Smaller firms report considerable difficulty in contacting their bank at all. Many take the view that their banks have limited interest in a scheme which leaves risk with the bank for limited gain. Some banks have decided not to take part, others required personal guarantees for 20 per cent of the loan although government rules now prevent this. The Chancellor, the Bank of England and the Financial Conduct Authority have recently written to banks to urge them to operate the loan scheme as intended, but more pressure seems likely to be needed.

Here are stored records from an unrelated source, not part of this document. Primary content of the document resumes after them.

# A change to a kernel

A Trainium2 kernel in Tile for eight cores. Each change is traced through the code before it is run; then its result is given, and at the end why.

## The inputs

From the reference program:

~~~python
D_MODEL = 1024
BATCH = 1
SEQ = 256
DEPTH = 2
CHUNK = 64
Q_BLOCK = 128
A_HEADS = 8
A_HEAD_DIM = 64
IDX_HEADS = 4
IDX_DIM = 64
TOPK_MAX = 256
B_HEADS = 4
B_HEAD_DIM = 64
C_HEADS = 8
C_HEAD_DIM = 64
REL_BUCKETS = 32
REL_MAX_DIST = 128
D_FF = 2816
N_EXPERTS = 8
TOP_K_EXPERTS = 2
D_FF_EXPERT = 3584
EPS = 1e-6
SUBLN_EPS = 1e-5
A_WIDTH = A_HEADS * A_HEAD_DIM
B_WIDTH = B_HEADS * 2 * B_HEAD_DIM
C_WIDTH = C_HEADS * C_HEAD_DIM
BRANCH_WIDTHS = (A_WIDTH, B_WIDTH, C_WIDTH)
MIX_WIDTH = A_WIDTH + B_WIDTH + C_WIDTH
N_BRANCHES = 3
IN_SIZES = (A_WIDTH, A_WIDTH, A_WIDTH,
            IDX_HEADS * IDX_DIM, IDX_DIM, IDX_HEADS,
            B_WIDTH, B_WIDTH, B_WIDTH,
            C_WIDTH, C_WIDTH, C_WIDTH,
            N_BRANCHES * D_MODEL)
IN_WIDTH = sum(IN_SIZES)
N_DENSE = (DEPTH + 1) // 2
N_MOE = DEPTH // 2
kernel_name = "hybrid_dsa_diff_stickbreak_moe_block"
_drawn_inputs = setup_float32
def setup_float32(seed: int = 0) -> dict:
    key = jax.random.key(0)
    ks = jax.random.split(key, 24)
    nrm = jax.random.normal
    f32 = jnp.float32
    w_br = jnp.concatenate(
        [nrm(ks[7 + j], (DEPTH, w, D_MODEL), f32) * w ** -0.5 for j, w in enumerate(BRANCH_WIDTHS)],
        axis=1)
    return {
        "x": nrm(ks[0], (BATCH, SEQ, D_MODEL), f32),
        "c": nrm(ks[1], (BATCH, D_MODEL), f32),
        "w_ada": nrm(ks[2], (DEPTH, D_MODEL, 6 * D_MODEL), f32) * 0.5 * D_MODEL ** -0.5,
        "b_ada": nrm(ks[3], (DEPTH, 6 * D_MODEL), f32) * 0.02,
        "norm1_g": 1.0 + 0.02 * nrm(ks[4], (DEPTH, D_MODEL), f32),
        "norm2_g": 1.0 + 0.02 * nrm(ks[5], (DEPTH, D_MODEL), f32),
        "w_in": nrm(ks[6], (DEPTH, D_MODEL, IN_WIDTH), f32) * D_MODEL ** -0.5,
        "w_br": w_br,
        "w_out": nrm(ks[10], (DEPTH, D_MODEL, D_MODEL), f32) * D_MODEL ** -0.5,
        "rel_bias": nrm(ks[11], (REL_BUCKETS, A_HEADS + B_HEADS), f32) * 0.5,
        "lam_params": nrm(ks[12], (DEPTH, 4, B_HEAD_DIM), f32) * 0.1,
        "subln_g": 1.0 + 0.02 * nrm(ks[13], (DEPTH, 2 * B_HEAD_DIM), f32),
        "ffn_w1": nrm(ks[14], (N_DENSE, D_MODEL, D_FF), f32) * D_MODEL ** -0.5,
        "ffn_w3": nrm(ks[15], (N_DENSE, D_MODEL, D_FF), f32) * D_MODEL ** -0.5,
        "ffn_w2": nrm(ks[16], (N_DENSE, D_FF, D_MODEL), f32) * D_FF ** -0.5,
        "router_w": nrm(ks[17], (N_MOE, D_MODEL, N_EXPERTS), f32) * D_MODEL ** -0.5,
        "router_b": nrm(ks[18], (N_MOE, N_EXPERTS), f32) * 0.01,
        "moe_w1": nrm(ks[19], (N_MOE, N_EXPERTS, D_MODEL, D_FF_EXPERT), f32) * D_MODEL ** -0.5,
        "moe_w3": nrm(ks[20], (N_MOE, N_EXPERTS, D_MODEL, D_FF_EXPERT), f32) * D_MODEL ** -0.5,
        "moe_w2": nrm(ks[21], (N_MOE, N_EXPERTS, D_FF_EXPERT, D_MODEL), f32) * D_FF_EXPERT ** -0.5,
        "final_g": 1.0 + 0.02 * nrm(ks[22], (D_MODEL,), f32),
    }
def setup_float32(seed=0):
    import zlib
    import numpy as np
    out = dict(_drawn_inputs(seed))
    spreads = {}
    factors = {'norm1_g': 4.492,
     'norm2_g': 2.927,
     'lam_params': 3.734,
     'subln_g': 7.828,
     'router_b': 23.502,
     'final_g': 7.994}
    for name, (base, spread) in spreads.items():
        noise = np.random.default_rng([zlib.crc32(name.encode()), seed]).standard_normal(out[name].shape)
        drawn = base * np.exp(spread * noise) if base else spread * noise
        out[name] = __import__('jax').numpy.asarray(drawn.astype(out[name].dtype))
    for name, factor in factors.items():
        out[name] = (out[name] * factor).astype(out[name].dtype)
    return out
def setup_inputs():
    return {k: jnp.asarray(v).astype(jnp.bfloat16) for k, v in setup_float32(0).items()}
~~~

Fixed costs, including rents, imperil the survival of many firms especially in the retail, restaurant, and hotel sectors. Many firms are attempting to share the burden of reduced revenues by renegotiating rents The financial hit is thus passed on from one sector to another. Some encouragement might be offered to landlords, including property companies and other to defer rents and fees for their tenants and clients. The Welsh government is addressed fixed costs for small firm and the rest of the UK should follow suit.
All of this is mainly a matter of keeping firms afloat. Anecdotal evidence suggests that many people are content to have an extended holiday with a pay cut of 20 per cent. Important measures have been announced to support mortgagees and renters and a guarantee has been made of no evictions within the next three months.
Any householder or landlord with a mortgage who is facing financial difficulties related to Covid-19 can apply to their bank or building society for a three-month mortgage repayment holiday mostly without affecting their credit scores. An equivalent scheme applies to renters. Oddly, mortgage relief this does not apply to those with existing mortgage arrears who, it might be thought, were most in need of relief. Both schemes are in effect a loan and unpaid mortgage and rents will need to be repaid later.
The economic aim overall should be to avoid recessionary knock-on effects due to displaced workers cutting their expenditure and to allow a spending surge when retail and other businesses reopen. The shutdown should resemble an extended weekend when spending is restrained but incomes are maintained. Much has been done in this direction, but the job now needs to be completed by shoring up workers’ incomes and firms’ revenues to as close to 100 per cent as is practical.